[<prev] [next>] [<thread-prev] [thread-next>] [day] [month] [year] [list]
Message-ID: <551BC78C.2090501@gmail.com>
Date: Wed, 01 Apr 2015 12:25:16 +0200
From: Milan Broz <gmazyland@...il.com>
To: discussions@...sword-hashing.net
Subject: Re: [PHC] OMG we have benchmarks
On 04/01/2015 11:40 AM, Solar Designer wrote:
> On Wed, Apr 01, 2015 at 11:01:36AM +0200, Milan Broz wrote:
>> Graph for t_min is here (but is somehow strange)

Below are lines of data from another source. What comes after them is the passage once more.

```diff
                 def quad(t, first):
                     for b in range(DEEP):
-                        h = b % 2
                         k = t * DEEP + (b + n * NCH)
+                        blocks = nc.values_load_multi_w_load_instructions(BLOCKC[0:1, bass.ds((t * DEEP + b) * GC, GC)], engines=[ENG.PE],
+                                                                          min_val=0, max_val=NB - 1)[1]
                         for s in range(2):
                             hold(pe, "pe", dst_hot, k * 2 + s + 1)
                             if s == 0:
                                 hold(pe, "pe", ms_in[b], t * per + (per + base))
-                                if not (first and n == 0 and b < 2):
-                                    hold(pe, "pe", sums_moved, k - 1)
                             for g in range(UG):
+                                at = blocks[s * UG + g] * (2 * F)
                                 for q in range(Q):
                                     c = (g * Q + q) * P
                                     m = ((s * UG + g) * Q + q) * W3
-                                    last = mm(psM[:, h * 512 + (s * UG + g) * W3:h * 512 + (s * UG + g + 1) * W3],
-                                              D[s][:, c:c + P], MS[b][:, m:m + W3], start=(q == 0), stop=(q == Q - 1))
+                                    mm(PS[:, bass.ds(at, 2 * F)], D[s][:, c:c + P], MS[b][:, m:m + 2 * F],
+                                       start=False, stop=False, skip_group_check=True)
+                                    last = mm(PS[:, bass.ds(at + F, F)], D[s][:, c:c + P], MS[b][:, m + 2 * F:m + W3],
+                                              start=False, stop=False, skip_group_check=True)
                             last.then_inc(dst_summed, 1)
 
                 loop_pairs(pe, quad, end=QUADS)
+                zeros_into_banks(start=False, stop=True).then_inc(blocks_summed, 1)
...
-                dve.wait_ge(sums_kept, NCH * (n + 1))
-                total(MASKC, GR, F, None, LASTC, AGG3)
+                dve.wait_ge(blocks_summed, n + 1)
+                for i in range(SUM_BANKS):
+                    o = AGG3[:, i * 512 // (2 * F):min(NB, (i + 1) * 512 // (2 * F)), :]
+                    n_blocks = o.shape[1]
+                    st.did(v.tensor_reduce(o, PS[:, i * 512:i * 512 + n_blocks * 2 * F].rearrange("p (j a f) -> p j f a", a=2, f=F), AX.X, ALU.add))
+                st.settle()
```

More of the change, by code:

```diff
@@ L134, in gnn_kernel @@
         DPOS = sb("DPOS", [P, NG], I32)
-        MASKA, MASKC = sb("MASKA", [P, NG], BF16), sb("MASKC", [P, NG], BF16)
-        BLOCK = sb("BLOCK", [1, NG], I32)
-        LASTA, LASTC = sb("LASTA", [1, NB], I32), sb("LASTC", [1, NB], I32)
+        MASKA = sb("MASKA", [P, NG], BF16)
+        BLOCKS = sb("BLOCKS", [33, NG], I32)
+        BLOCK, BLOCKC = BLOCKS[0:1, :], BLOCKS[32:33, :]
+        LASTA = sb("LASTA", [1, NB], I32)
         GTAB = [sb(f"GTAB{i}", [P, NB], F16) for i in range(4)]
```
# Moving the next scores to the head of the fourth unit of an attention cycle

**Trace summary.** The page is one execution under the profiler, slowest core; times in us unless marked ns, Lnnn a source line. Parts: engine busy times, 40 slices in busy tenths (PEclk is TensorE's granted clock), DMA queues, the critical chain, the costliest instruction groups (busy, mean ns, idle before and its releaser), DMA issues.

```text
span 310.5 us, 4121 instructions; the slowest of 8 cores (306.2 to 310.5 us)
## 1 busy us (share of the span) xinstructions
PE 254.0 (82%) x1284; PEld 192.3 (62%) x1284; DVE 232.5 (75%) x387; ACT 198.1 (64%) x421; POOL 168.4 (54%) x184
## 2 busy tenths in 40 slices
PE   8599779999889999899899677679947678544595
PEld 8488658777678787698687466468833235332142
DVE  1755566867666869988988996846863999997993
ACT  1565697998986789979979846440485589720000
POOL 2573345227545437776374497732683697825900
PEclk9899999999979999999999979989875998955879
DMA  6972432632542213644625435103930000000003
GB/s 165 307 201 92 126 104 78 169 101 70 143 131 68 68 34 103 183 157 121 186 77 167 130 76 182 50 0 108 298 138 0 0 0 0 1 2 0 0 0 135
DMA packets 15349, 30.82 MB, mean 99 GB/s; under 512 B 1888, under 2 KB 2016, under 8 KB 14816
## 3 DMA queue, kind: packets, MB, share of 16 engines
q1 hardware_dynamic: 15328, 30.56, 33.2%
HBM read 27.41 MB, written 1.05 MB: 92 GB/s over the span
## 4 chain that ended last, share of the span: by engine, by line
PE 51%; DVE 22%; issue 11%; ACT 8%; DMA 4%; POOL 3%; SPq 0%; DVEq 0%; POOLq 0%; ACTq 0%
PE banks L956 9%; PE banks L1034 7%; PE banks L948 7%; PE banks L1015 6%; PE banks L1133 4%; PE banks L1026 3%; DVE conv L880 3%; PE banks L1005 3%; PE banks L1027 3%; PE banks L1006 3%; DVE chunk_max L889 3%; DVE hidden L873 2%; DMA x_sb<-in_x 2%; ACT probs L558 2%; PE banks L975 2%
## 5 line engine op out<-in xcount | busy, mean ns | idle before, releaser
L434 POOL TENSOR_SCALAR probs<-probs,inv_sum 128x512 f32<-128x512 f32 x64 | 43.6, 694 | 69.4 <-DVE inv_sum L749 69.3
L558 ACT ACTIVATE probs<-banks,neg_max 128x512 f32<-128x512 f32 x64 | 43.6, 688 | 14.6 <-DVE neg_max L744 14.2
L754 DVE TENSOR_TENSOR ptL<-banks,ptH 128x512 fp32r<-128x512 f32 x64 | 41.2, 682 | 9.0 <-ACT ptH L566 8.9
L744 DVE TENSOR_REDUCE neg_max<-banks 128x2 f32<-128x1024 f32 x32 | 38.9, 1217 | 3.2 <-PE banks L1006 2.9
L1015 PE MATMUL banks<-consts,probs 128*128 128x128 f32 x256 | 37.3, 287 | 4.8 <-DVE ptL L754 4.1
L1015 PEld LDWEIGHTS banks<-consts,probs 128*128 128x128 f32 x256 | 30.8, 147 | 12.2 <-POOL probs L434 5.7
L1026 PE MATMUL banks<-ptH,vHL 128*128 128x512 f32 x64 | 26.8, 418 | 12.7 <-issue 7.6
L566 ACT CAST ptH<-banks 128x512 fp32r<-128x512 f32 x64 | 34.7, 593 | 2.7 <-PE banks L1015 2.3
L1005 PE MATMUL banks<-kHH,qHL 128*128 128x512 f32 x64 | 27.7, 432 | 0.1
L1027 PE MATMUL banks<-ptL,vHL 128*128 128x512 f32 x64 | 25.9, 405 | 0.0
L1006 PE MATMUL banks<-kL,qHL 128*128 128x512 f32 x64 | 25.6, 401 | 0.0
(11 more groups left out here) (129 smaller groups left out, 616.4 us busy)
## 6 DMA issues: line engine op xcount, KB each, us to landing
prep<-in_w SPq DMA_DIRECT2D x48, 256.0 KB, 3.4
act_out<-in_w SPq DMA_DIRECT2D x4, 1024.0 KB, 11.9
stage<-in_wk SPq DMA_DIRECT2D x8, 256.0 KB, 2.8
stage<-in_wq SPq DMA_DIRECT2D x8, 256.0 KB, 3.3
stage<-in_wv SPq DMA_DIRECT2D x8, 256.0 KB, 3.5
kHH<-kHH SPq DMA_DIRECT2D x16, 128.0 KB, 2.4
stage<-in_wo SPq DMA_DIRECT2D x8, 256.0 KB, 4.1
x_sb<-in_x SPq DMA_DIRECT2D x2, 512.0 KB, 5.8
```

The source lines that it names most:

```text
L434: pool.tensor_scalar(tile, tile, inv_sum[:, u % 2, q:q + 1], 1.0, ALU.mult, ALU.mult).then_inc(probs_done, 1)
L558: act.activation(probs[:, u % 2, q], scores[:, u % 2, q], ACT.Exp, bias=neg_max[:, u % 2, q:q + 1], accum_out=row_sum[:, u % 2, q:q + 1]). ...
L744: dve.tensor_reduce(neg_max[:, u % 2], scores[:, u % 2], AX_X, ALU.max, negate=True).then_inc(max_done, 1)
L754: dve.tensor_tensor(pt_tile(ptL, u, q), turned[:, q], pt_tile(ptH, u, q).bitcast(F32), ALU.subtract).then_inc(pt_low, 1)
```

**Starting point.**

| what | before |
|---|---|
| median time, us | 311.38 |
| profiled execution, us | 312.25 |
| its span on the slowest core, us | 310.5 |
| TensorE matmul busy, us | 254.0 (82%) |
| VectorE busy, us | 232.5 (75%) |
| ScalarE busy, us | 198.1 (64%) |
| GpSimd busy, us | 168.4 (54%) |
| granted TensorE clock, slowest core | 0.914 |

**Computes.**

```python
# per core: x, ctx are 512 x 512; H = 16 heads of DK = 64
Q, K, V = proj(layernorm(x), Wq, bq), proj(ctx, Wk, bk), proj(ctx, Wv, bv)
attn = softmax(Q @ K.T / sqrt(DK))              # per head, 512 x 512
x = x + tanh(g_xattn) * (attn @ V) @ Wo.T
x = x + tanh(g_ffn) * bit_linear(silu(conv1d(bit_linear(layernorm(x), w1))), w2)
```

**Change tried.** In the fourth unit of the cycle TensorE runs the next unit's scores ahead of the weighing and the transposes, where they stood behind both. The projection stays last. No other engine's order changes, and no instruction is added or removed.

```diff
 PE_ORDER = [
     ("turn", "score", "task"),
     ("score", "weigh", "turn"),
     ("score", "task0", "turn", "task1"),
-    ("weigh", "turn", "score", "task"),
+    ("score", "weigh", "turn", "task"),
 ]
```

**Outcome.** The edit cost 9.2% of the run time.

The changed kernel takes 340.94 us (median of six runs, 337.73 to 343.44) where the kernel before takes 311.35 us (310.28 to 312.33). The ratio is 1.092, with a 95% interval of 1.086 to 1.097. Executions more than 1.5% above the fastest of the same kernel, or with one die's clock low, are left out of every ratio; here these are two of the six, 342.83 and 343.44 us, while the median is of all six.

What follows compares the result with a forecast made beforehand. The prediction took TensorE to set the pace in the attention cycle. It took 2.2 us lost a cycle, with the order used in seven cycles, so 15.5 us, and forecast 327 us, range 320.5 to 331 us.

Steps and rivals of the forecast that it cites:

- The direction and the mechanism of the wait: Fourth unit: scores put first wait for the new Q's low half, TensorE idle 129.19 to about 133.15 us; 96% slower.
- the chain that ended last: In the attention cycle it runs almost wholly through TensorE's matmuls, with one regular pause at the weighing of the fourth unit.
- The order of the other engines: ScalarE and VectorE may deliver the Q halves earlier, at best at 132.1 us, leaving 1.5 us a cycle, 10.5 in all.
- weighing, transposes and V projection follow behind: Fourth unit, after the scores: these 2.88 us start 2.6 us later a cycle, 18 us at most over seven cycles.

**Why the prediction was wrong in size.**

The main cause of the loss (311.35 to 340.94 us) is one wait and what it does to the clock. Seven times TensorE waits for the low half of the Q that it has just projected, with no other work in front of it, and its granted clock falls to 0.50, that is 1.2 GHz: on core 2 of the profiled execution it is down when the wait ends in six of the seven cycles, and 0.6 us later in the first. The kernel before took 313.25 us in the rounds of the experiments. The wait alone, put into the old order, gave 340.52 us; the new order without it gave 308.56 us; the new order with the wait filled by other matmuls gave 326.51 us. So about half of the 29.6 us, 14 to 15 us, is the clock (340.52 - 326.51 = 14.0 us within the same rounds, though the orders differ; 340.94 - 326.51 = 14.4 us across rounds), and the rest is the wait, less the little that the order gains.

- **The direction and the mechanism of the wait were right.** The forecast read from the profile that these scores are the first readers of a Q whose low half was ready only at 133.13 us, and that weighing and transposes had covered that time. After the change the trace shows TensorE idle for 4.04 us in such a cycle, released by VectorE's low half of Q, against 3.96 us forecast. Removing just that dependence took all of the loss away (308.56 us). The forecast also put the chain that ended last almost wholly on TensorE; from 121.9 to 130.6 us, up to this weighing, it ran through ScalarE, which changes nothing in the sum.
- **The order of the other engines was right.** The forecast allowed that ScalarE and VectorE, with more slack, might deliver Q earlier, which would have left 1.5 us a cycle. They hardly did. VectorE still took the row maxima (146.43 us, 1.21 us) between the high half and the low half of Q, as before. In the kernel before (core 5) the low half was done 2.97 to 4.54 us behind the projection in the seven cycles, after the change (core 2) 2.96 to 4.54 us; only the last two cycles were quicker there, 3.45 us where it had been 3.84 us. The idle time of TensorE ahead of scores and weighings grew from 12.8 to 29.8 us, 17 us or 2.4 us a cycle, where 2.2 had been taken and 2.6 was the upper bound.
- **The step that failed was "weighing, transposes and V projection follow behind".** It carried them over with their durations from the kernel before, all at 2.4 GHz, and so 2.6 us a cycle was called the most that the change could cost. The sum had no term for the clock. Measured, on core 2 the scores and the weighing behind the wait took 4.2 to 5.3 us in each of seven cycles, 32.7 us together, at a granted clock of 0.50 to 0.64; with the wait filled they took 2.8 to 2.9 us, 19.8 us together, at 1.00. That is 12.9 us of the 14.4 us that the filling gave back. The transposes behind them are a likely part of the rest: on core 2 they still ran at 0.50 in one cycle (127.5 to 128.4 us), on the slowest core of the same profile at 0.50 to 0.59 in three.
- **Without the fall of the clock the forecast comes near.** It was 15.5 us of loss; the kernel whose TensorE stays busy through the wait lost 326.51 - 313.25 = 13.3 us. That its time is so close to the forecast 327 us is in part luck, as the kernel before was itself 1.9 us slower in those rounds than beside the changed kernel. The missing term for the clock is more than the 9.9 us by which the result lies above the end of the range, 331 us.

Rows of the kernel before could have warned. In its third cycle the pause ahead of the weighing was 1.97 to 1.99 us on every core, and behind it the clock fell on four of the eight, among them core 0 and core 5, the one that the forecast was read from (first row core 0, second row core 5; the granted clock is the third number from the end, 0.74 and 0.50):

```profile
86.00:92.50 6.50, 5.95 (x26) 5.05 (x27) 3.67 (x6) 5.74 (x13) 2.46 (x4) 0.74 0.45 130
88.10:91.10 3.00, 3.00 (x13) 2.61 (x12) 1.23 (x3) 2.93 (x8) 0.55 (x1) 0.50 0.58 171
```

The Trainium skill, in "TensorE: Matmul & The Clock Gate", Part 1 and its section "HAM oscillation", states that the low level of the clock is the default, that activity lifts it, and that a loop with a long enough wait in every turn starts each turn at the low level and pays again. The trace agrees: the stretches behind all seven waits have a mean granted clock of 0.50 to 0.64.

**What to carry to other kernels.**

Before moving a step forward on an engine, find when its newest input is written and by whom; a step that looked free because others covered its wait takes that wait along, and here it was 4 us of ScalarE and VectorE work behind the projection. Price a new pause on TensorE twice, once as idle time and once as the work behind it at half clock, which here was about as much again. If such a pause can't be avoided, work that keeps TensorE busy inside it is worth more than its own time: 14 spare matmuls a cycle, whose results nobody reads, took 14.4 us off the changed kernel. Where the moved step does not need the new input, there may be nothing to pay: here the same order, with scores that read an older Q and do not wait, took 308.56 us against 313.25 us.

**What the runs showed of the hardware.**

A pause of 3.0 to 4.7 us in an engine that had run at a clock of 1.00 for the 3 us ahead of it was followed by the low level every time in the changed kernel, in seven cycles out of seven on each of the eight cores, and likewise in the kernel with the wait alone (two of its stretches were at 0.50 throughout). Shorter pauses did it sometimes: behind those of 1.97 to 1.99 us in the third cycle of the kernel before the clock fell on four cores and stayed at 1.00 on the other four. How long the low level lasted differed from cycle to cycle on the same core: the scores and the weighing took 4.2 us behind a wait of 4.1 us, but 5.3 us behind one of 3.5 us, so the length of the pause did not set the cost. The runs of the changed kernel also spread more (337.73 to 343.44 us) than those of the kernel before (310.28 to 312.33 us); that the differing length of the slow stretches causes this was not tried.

>> https://raw.githubusercontent.com/mbroz/PHCtest/master/output/round2_Lenovo_X230_i5_16G/m_cost/memory_time.png
>
> This the more useful one, and it doesn't look strange to me. There's
> some noise, but if the number of samples was small that's to be
> expected. Thank you!
>
> It's puzzling that the Lyra2 lines don't reach 512 MB and that several
> others don't have a final point at 1 GB, though.
It need some tweaking probably yet. Also test is run in single user mode,
I tried to kill all other processes and despite that there is still a lot
of noise when measuring time.
> When you benchmark -SSE versions, what exactly are those built for?
> SSE2, SSSE3, SSE4.1, AVX, AVX2?
For reference versions, I removed sse/avx/-mnative flags to be able to
compile it on other architectures.
For SSE versions I tried to keep the same compile parameters as
in original makefile for the optimized version.
Everything is in hash_lib directory so you can check it.
> (FWIW, yescrypt's pwxform is such that it can be as optimal with SSE2 as
> with AVX, but compilers tend to produce better code for it when SSE4.1
> or AVX is enabled. We may introduce a hand-written assembly version in
> plain SSE2 eventually, which I expect to be same speed as AVX. Luckily,
> the performance difference between these different SIMD builds of
> yescrypt is small, though. Only AVX2 and beyond should differ more,
> once such intrinsics are added to yescrypt-simd.c.)
For yescrypt-sse it uses yescrypt-simd.c and CPU is capable of SSE4.1.